CAPÍTULO 6
POR SIEMPRE
—¡Condenada remolona! —acusó Concetta vociferante—. ¡Mueve rápido ese trasero antes de que lo empuje a escobazos!
Bufó furiosa y se puso las manos en las caderas, mientras la pobre Florentina se apresuraba a cumplir sus órdenes con mirada espantada.
Esbocé una risita ante la enojada expresión de Concetta, lo que atrajo sobre mí su disgusto.
—Muchacha atolondrada, ¿qué diantre haces merodeando por aquí?
—Estoy aburrida.
—No me lo digas dos veces, que te pongo rápido un delantal.
—No me importaría, seguro que trabajando no se piensa.
Deambulé por las largas mesas de madera donde las mujeres preparaban las viandas seguida de Concetta, que se limpiaba las manos de restos de harina en un mugriento trapo.
—Además, me vendría bien aprender algún oficio.
—¿Has perdido el juicio?
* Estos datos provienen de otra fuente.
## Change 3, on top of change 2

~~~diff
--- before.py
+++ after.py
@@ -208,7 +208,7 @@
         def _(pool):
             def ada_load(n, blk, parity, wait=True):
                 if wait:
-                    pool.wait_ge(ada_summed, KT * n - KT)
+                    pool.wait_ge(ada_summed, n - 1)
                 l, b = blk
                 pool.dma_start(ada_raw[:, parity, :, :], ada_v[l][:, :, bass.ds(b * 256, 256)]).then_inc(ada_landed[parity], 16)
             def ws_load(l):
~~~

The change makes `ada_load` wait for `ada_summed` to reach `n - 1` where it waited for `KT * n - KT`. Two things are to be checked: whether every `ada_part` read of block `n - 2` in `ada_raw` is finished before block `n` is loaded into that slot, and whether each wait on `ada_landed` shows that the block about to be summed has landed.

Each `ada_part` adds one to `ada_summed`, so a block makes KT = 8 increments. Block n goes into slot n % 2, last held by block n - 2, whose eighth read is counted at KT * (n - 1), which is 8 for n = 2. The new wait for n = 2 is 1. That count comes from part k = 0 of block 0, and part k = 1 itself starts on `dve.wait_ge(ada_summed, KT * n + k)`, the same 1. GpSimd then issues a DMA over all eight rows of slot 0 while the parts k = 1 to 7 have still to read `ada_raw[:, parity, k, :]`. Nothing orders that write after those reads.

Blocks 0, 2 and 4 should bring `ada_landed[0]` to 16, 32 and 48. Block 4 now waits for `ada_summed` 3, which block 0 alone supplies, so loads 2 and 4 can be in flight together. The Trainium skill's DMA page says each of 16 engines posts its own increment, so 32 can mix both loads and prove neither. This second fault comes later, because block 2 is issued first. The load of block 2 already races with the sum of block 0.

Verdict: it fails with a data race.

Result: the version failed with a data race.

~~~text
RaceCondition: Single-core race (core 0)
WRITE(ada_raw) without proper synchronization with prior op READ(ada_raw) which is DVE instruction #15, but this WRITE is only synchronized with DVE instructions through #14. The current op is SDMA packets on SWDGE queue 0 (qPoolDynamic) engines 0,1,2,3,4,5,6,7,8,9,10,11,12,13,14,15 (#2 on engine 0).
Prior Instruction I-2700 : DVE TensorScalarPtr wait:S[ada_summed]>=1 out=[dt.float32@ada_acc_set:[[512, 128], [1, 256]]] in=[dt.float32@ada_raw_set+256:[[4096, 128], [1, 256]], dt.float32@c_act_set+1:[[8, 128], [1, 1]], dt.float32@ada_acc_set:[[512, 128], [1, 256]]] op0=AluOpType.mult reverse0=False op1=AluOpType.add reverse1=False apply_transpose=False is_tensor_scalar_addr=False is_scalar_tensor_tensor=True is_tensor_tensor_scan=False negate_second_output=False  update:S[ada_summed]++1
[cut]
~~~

Vives en una casa de bien y pronto pasarás a otra de más categoría, y no como acogida, sino como dueña y señora. No necesitas aprender nada, y mucho menos trabajar.
—Das muchas cosas por hecho —manifesté tomando indolente una manzana. La froté contra la tela de mi falda y me la llevé a la boca.
Concetta me miró intrigada, frunció el ceño confusa y me siguió hasta la terraza, en la que había un pequeño jardín aromático y una despensa. Por las tardes daba el sol en el pequeño banco que había contra el muro, y me senté entre macetas de tomillo y romero.
—Tu matrimonio es un hecho, niña, pero me preocupa lo que andará rondando esa cabeza tuya.
—No es un hecho —objeté con desidia—. Aún queda para que llegue ese día, y mientras tanto pueden pasar muchas cosas.
La mujer me miró alarmada y se me acercó con expresión preocupada.
—Y ¿qué cosas, según tú, pueden pasar?
—Puede pasar que la novia haya desaparecido.
Concetta abrió la boca desmesuradamente, sus ojos parecían querer salirse de las órbitas.
—Dime que estás burlándote de mí, te lo ruego.
Mordí la manzana y negué lentamente con la cabeza.
—No, de quien pienso burlarme es del destino.
Ella sacudió la cabeza exasperada y se santiguó. Acto seguido, resopló sonoramente y se sentó a mi lado.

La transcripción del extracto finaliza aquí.